Route to TMCloud

Published in

TOPMONKS

3 min readJul 16, 2018

TopMonks is a company with long Docker experience. We adopted Tutum (later known as Docker Cloud) for our infrastructure exactly 3 yrs ago. Tutum allowed agile development and deployment of containers to our Digital Ocean hosted servers. Most of the time it worked well.

One year ago we changed the way how we use Docker Cloud — from dedicated machines per stack to more cluster oriented architecture, where we can share resources and improve resilience. We were inspired by Docker Swarm. Unfortunately, it was not supported in Docker Cloud at the time, so we had to create our own infrastructure to support autodiscovery and loadbalancing of our services.

Fast forward to Mar 20. Docker announced closure of Docker Cloud management services. So we had 2 months to implement our own solution because there is no other service like Docker Cloud. After some research, a decision was made: We will use Docker Swarm and our very own Swarmpit to replace Docker Cloud Management UI to run our containers in almost the same way as we used to. We also wanted to continue to run our servers in familiar Digital Ocean.

So the work started. I created some Terraform templates to provision complete environment with Swarm workers, managers, Digital Ocean loadbalancer and convenient DNS entries. It also created the Swarm and deployed Swarmpit into it.

But it did not work…

Problem № 1 — Unreliable provisioning of Ubuntu machines

I was unable to reliably provision Ubuntu machines with latest Docker and security updates. It failed often. In my measure, every 3rd or 4th machine failed to update.

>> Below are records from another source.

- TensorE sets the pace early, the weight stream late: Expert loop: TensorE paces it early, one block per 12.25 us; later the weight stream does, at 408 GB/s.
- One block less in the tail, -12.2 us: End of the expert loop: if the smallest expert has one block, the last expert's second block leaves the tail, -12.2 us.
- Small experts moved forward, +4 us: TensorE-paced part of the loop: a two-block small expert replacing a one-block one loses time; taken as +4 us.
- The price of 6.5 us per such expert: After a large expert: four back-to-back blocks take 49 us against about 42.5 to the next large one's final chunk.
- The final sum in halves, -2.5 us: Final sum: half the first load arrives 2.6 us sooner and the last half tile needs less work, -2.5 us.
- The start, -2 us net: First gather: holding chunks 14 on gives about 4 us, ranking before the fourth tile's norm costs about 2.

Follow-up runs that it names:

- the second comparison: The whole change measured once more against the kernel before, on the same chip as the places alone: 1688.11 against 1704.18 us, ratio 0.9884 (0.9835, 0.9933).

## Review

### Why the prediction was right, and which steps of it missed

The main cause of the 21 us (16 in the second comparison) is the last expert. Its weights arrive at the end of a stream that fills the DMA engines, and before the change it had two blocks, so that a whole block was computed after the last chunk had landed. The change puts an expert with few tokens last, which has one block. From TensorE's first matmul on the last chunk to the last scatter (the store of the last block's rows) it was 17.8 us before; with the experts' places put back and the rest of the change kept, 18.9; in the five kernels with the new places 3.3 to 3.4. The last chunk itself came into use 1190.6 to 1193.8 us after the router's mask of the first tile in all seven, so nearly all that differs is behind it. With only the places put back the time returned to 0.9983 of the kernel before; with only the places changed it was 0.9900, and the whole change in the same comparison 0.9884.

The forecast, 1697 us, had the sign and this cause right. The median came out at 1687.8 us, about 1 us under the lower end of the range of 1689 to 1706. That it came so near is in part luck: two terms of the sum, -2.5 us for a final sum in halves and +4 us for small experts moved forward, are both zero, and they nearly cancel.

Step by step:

When you are provisioning 12 nodes cluster, you get a mess.

Problem № 2 — The lack of persistent volumes

Even if your services are stateless, not all infrastructure things can work without persistence. In Docker Swarm you have two options:

Restrict service to always deploy to the same node.
Install Docker Volume plugin with the persistent backend.

In the first case, it is resignation to reliability, so second case is the way to go if you want more robust systems. Unfortunately, there is none official plugin for Digital Ocean. RexRay S3FS plugin looked promising but we were unable to make it work.

Problem № 3 — Networking issues

During our tests of the infrastructure, we found long latencies and even frequent HTTP 502 error codes from the Digital Ocean Loadbalancer. It looks like Digital Ocean infrastructure has some serious networking issues and it is also root cause for the first issue.

New direction

After some timely tries to fix the issues, we gave up and started looking for alternatives. Fargate is not available in our region jet. So we tried to use official Docker CE implementations for Azure and AWS. We were able to provision Swarm clusters with all the desired infrastructure in both environments successfully. In the end, we decided to go with Docker for AWS because we use many AWS Serverless services, so we wanted to stay as close to them as possible. I created new Terraform template from the PoC solution and now we are able to provision Swarm environments with Swarmpit and all the infrastructure on demand.

Conclusion

What looked like a straightforward migration was actually difficult journey full of obstacles. Only thing that we planned to use and worked well was Swarmpit. Convenient and easy to use UI for swarm management is crucial part of our daily workflow. We learned that not all clouds are equal — some are hiding thunderstorms.